Blog prof. René Prêtre
Maputo, le 25 mai 2024
Post by René Prêtre
08h00
Bien reposé, le trajet vers l’hôpital s’effectue dans des rues calmes, pas trop encombrées de bouchons. On est samedi et on échappe à la ruée du traffic des jours ouvrables. J’arrive rapidement à l’hôpital où je passe saluer l’équipe des soins intensifs. L’accueil comme chaque années est enthousiaste. Ils sont tous là, les mêmes visages que l’année dernière, souriant même sous leurs masques (beaucoup gardent le masque durant le travail aux soins intensifs).
Un enfant, lui aussi aux soins intensifs, attend « impatiemment » notre intervention. Il avait été opéré (une aortopexie) par la mission française à la fin du mois de mars, mais souffre toujours de problèmes respiratoires et d’un important retard de la prise pondérale liés à sa malformation cardiaque. Cette malformation, mes collègues n’avaient pas voulu l’aborder en raison de son petit poids. Etant donné l’absence de progrès dans la récupération et l’occupation permanente d’un lit de soins intensifs, nous décidons d’opérer ce petit rapidement, même si les risques d’un échec sont grands dans le but de lui donner une chance (mais sans opération ce risque est absolu …), mais aussi pour le sortir des soins intensifs, pour libérer une place. Même si l’enfant est encore fragile, j’ai programmé hier son intervention dans l’après-midi, car la réparation de son cœur sera techniquement moins difficile que celle de l’enfant sélectionné pour ce matin. Ce dernier souffre d’un truncus arteriosus avec une valve aortique qui se ferme mal, une opération longue et difficile, qui justifie la pôle positon du jour.
15h30
L’opération du premier enfant a été longue et délicate, mais elle s’est bien déroulée. J’étais particulièrement satisfait de la réparation de la valve aortique, qui ne montrait plus aucune fuite à la reprise de l’activité cardiaque. Comme toujours dans ces grandes opérations, le temps nécessaire pour obtenir un champ opératoire sec est long. Ici, le suintement sanguin a été conséquent a duré pratiquement une heure et demie. Au moment de fermer, la situation semblait calme ; je suis confiant que l’évolution sera bonne et rapide.
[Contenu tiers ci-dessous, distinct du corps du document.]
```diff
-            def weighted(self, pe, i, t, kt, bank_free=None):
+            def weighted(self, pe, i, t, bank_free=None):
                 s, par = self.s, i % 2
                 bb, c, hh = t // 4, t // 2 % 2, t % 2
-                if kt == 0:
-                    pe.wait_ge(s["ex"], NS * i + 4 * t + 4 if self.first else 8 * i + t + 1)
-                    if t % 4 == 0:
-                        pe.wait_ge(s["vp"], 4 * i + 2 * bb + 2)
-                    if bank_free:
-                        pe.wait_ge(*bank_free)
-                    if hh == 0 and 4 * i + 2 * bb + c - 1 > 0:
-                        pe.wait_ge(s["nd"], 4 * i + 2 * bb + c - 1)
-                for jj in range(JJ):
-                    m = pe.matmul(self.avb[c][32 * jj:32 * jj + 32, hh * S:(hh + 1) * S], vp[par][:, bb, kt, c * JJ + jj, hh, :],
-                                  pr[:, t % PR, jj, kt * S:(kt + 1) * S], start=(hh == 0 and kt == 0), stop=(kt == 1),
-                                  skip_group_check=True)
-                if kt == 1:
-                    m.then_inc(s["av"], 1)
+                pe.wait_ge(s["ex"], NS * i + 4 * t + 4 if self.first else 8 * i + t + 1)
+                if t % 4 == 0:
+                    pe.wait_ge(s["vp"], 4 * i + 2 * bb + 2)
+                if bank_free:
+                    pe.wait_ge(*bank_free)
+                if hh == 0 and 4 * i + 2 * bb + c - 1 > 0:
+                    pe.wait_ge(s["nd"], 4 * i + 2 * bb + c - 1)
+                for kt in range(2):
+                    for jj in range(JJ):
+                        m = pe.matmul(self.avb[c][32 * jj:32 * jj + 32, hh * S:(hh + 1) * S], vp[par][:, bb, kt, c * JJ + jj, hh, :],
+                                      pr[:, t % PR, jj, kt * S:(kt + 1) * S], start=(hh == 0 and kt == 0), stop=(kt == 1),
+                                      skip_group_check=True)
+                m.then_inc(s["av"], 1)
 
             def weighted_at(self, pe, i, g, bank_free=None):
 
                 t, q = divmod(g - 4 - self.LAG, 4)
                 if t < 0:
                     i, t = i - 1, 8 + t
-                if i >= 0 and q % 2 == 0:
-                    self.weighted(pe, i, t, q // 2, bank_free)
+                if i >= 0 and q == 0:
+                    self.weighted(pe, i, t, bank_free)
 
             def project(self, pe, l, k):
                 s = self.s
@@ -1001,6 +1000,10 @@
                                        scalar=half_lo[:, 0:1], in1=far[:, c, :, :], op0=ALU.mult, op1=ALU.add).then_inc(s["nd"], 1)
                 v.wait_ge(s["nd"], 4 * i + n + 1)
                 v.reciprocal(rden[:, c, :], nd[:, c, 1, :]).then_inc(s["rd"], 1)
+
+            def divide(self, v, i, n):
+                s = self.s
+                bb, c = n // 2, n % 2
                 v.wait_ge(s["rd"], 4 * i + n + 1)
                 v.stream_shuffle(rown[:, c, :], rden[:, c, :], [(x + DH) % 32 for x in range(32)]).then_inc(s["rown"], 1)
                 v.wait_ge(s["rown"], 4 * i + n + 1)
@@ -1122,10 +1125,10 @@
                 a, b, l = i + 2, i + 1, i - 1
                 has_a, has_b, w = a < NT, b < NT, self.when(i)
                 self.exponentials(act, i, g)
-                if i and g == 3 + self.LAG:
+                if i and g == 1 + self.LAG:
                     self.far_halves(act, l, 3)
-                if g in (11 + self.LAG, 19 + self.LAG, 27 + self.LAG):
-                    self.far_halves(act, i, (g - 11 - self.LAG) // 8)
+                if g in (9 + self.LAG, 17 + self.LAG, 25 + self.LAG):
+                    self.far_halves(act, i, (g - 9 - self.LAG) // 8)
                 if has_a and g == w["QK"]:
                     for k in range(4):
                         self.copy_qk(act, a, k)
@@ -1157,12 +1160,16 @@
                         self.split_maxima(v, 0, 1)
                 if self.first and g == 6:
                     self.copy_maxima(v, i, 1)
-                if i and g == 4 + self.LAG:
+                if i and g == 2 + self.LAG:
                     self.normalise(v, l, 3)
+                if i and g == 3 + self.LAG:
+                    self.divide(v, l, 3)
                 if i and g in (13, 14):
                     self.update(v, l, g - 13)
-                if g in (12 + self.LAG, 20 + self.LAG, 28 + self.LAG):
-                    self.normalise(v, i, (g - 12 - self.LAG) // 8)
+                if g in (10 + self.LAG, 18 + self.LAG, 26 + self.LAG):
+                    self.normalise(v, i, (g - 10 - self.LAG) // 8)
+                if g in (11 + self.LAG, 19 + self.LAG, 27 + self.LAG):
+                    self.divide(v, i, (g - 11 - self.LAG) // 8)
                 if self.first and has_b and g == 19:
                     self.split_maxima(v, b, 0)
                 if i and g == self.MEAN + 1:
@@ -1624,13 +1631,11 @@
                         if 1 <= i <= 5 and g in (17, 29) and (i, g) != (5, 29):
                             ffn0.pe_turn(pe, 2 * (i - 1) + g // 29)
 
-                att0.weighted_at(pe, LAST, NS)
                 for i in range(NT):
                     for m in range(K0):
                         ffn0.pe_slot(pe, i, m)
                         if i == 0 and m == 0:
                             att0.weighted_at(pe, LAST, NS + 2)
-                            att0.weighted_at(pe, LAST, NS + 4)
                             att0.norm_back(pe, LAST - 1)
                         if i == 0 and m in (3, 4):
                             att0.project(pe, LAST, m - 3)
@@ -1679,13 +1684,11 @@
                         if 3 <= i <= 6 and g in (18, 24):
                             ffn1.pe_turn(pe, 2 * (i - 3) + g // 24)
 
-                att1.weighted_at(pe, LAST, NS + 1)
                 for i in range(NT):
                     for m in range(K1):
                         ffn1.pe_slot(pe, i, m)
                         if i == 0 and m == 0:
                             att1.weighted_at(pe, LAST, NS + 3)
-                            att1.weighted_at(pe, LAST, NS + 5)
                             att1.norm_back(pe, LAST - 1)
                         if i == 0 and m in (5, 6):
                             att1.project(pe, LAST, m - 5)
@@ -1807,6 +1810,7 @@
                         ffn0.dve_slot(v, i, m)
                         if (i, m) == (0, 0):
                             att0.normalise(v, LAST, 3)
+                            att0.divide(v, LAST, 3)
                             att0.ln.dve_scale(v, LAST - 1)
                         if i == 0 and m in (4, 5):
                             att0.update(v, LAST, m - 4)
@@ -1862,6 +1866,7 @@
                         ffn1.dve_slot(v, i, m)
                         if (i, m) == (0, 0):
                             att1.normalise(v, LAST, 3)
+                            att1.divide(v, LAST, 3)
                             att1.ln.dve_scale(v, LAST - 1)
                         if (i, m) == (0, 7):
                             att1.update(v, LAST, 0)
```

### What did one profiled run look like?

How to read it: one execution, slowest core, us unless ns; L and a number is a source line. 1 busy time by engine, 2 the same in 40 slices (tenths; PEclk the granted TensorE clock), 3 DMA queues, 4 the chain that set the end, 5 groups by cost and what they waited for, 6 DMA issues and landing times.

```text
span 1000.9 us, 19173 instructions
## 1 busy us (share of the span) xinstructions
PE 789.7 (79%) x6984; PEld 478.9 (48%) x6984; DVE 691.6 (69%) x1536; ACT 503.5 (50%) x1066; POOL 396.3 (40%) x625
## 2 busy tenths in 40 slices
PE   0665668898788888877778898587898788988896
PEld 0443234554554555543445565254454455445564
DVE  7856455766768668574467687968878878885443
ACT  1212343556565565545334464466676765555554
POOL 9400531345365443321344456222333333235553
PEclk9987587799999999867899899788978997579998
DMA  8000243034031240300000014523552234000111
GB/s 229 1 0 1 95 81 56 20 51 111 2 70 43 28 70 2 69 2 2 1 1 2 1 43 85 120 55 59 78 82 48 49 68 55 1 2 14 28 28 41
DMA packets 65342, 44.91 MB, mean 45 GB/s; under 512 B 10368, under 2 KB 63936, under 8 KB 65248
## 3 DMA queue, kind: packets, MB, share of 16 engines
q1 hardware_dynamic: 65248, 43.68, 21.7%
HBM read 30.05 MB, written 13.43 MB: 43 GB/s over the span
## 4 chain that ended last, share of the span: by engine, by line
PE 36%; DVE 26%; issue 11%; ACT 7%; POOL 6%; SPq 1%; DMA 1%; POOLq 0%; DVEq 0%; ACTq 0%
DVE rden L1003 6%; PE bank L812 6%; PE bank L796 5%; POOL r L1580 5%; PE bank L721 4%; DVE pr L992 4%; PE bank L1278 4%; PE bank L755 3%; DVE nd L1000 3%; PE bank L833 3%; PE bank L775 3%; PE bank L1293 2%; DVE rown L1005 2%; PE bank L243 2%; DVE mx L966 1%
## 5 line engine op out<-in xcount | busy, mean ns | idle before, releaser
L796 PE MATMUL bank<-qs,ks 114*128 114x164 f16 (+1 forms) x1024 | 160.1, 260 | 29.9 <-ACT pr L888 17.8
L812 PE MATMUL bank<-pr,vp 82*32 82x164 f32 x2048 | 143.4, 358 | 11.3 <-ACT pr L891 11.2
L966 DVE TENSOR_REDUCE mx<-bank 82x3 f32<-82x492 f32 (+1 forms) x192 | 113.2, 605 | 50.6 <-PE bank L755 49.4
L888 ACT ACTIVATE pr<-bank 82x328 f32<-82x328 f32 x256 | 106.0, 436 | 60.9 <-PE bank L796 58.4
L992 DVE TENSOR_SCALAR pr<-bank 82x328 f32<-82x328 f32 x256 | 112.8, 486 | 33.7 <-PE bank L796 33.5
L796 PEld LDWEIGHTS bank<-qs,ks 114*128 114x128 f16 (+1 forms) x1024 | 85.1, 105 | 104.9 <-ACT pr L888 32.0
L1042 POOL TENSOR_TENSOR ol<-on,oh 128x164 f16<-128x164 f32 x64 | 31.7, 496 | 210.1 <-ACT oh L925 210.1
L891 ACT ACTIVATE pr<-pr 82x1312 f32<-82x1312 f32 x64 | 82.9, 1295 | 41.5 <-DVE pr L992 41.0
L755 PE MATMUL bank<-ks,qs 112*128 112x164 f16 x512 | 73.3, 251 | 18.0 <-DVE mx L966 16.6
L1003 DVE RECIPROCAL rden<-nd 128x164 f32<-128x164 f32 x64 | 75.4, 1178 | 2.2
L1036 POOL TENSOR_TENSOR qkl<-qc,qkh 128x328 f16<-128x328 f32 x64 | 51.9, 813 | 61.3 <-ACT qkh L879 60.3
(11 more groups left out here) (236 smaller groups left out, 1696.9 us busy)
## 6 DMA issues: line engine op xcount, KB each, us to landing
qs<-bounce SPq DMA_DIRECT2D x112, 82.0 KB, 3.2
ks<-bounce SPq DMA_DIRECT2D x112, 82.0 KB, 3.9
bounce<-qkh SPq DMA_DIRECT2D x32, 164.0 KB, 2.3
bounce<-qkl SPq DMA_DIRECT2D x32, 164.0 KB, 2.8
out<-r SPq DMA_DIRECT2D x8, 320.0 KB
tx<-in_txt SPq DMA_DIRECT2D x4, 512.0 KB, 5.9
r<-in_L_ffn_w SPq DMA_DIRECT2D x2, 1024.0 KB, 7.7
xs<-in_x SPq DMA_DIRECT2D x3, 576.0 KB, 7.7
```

Le repas qui nous attend dans la petite salle de repos est déjà pratiquement froid, mais il reste bon et réconfortant. Nous le dégustons avec plaisir.
Un des grands avantages de l’organisation à Maputo est l’enchaînement rapide des cas. Il ne dépasse pas ¾ d’heure entre la fermeture d’un patient et l’ouverture du suivant. Ainsi donc, même en finissant relativement tard avec le premier cas, nous pourrons probablement terminer la deuxième opération – cette communication interventriculaire chez un tout petit – à une heure encore décente.
18h45
Le deuxième opération sur le petit bout’choux est terminée – délicate, mais bien réalisée. Nous espérons que, maintenant, il va pouvoir enfin décoller, prendre du poids, ne plus souffrir de pneumonies à répétition, quitter les soins intensifs, puis l’hôpital.
Passage rapide aux soins intensifs : le premier enfant est stable. Il présente quelques troubles du rythme, mais sans gravité. Toutefois, l’équipe a décidé de le maintenir endormi pendant les prochaines 24 heures, avant d’évaluer la situation et décider d’un possible réveil.
Avec quelques dessins à l’appui, j’ai re-discuté de la réparation de la valve aortique de ce matin avec Soziñho qui me dit « dommage qu’on n’a pas filmé ce moment-là de l’opération, cette réparation était si élégante qu’on pourrait la publier ». Soziño a un peu raison, cette réparation, notamment la technique utilisée pour y parvenir mériterait d’être diffusée. C’est cependant compliqué. Sans caméra sur la lampe frontale, il est très difficile de filmer de si petits cœurs, de si petites valves depuis la place de l’anesthésiste. On verra ce que l’on peut faire d’ici la fin de la mission.
J’aurais aimé descendre à pied à l’hôtel après le travail, mais il fait déjà nuit noire et le chauffeur m’attend. Je vais donc utiliser ses services et profiter de la soirée pour terminer mon rapport de la visite effectuée au Rwanda en mars dernier et répondre aux mails qui s’accumulent, quel que soit le jour de la semaine.
Je réalise que je n’ai pratiquement pris aucune photo. Je dois penser à remettre l’appareil à quelqu’un demain. Les enfants ne sont pas encore nombreux aux soins intensifs, mais si j’avais été plus réactif ce matin, j’aurais pu prendre une image magnifique de notre premier patient pour la donner au personnel du bloc. J’essaierai de faire mieux demain.